[What this task involves] Only the lines holding the word "reciprocal" are wanted; copy each of them from the listing.

[Records for the exercise]
——
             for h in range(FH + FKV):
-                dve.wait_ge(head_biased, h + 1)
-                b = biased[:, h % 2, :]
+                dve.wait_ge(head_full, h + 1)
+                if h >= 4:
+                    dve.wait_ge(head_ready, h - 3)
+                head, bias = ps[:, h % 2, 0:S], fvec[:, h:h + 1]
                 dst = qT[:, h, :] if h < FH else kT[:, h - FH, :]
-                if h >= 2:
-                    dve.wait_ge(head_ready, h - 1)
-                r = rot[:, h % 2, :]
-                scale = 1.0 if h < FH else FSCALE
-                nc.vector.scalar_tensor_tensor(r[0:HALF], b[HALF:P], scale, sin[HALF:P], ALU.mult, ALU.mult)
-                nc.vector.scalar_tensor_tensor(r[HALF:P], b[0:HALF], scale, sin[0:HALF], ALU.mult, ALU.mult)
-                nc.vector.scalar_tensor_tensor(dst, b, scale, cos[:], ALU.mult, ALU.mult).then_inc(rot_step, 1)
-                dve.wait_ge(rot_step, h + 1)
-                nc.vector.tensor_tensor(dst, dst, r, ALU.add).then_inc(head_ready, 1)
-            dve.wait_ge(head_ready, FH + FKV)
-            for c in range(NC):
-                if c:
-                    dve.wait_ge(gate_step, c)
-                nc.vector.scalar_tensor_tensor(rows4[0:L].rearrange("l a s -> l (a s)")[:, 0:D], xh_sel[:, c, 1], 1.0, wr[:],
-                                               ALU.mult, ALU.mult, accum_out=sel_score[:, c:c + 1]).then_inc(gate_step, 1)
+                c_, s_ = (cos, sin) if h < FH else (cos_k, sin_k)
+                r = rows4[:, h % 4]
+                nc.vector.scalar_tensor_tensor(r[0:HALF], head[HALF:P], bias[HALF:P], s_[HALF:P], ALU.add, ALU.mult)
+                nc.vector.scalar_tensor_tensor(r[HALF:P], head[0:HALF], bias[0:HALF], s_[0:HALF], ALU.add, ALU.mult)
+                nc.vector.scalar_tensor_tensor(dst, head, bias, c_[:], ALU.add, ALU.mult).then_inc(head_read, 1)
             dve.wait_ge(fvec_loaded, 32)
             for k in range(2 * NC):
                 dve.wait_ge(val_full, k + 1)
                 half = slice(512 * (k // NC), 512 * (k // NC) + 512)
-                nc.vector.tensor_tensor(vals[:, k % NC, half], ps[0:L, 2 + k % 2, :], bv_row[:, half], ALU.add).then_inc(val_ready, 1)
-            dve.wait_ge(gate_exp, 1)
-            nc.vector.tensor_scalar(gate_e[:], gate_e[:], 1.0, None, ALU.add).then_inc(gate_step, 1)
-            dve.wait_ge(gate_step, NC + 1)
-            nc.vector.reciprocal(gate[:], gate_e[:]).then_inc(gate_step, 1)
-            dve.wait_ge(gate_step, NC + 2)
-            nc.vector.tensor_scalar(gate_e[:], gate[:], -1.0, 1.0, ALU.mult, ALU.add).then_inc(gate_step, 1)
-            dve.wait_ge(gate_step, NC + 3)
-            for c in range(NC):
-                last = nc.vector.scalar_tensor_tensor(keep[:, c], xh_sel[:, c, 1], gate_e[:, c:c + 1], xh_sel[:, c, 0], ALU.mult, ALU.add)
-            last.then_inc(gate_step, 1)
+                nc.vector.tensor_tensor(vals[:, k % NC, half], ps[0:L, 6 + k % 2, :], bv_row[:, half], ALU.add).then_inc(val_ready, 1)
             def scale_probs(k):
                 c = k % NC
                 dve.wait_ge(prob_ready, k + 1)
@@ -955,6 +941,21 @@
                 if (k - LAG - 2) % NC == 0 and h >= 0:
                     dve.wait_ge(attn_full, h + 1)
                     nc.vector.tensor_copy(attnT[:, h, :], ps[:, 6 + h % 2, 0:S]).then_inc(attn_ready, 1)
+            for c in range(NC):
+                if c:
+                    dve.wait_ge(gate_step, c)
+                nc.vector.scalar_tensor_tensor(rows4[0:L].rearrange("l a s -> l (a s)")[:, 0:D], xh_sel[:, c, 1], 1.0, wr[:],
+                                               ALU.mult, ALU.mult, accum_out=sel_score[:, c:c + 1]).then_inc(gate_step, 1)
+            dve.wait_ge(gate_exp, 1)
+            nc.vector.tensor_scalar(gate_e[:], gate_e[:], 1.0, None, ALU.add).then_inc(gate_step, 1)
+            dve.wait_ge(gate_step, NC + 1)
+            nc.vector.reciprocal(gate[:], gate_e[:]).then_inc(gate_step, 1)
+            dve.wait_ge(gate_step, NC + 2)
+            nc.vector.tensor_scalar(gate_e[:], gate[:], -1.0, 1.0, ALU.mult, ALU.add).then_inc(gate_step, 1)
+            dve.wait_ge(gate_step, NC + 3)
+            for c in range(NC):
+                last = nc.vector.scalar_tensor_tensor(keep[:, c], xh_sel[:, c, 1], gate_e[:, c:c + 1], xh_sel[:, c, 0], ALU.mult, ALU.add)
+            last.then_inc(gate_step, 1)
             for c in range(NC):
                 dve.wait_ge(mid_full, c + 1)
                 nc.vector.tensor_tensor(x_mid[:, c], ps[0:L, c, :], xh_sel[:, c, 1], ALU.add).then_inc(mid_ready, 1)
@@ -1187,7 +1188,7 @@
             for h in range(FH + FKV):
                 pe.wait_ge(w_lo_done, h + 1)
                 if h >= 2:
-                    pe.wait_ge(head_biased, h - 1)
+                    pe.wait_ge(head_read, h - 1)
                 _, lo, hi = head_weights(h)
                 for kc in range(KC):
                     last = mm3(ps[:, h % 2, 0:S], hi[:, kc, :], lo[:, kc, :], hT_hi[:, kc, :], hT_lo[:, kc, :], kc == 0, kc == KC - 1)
——
[Reply]
-            nc.vector.reciprocal(gate[:], gate_e[:]).then_inc(gate_step, 1)
+            nc.vector.reciprocal(gate[:], gate_e[:]).then_inc(gate_step, 1)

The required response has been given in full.